**Exercise instructions**
Look through the data that follows and copy each line with the string "return".

··········

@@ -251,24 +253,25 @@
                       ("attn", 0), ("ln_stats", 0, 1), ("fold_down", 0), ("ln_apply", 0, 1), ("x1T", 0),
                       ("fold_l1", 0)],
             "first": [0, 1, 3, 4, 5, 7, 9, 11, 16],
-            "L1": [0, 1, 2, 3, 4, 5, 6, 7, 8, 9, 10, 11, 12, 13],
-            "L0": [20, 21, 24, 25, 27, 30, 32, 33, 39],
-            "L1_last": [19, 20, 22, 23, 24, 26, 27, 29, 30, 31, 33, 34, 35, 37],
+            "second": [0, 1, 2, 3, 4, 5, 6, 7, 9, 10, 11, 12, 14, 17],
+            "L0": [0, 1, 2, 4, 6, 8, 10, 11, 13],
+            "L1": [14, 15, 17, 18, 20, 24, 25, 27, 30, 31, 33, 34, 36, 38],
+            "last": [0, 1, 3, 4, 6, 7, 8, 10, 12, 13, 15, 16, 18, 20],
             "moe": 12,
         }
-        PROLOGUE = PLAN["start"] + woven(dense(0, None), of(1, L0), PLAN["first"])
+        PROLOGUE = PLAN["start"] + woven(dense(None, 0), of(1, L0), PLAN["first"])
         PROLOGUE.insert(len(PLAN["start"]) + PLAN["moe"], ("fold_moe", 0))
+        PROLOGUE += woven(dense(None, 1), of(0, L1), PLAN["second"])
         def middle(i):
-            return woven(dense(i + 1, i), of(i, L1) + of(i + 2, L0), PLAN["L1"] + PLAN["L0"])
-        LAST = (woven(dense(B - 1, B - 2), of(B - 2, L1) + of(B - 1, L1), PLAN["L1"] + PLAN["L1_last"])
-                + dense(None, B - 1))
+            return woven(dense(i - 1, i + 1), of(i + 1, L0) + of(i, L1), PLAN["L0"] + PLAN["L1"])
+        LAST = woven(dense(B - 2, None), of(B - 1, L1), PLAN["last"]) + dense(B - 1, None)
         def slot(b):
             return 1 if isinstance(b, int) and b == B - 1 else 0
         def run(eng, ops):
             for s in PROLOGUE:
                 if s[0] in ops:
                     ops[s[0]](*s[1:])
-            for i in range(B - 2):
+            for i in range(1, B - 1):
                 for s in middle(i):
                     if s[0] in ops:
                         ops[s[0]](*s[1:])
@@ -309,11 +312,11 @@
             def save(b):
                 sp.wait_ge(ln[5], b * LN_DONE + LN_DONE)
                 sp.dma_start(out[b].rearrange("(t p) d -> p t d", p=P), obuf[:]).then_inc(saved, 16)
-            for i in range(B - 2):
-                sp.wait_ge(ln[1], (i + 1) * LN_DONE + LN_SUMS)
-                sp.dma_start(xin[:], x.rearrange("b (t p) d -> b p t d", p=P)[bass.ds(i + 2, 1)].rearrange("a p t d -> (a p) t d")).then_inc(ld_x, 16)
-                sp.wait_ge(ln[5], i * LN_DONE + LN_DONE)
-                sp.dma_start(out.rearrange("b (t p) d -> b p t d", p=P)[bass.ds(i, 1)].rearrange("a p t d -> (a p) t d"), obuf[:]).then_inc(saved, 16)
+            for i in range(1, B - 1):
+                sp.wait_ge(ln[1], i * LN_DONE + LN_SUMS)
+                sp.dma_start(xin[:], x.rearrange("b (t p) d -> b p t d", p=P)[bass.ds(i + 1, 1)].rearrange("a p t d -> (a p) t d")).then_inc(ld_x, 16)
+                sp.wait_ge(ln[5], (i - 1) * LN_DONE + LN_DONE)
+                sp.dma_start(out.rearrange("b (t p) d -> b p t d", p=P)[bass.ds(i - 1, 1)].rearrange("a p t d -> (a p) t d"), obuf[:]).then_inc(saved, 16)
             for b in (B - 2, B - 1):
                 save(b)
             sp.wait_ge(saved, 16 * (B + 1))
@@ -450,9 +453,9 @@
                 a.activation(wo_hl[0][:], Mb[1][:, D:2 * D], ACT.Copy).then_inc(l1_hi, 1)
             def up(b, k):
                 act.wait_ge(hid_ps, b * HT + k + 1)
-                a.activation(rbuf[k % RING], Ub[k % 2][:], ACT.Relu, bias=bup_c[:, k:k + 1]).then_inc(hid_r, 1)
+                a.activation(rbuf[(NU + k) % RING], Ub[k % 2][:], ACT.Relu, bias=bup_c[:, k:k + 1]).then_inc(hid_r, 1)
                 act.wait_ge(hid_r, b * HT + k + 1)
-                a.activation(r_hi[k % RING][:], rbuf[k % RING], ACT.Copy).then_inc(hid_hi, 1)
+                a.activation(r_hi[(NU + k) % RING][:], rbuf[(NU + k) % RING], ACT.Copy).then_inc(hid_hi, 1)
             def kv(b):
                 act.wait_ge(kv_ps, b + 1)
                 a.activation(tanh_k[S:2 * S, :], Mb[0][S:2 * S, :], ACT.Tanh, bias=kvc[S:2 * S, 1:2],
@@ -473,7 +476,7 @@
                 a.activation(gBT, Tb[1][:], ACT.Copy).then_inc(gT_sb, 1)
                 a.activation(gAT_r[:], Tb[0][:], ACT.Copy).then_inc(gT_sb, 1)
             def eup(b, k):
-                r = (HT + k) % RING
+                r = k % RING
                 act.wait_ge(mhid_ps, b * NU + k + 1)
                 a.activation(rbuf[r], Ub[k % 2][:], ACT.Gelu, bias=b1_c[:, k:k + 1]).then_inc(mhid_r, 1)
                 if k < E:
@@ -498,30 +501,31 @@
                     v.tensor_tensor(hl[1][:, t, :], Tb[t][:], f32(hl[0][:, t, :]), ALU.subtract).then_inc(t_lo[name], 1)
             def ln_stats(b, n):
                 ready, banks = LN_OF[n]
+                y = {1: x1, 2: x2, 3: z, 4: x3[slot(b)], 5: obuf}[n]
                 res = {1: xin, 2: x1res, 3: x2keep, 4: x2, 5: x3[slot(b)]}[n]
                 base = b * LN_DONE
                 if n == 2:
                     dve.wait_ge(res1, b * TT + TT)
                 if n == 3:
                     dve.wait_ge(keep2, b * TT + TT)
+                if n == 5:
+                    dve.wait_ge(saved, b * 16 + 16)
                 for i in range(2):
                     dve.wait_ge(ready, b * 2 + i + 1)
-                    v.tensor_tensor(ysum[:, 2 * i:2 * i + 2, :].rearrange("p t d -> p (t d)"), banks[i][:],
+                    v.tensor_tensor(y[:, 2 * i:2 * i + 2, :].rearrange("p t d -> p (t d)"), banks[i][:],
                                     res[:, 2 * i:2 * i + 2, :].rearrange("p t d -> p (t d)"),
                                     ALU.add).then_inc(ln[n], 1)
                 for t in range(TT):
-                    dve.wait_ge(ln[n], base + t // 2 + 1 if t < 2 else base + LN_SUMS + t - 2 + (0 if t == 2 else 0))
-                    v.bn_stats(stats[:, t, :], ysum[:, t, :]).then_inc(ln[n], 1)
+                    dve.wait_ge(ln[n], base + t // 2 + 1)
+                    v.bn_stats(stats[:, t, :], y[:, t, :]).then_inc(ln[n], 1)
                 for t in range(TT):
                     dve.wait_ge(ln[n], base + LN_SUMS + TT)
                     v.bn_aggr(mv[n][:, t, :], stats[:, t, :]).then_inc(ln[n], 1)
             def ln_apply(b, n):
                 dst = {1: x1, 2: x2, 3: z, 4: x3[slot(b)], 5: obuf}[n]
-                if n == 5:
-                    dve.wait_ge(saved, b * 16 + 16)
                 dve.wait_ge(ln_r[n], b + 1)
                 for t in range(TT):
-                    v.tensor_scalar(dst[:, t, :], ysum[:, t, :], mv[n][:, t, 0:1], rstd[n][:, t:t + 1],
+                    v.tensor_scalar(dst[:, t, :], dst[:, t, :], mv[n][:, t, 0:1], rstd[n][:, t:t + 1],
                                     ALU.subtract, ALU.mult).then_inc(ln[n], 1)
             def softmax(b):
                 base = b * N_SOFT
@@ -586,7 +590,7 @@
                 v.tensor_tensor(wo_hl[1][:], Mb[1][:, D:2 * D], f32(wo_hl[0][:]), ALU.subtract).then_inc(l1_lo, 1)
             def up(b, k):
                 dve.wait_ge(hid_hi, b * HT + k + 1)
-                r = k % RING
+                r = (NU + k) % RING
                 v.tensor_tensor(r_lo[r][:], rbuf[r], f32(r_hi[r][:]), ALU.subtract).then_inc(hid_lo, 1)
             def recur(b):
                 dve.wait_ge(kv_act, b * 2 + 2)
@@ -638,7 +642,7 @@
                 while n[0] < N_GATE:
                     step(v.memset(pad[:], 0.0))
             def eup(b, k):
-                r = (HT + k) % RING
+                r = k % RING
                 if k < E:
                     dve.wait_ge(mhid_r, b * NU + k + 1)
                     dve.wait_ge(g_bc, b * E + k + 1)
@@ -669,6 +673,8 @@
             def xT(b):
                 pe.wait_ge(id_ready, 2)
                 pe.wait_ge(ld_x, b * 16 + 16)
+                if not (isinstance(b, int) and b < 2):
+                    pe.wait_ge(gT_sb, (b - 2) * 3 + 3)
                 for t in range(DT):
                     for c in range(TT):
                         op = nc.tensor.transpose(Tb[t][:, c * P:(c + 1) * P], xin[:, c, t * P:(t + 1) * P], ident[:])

··········

**Written solution**
-            return woven(dense(i + 1, i), of(i, L1) + of(i + 2, L0), PLAN["L1"] + PLAN["L0"])
+            return woven(dense(i - 1, i + 1), of(i + 1, L0) + of(i, L1), PLAN["L0"] + PLAN["L1"])
             return 1 if isinstance(b, int) and b == B - 1 else 0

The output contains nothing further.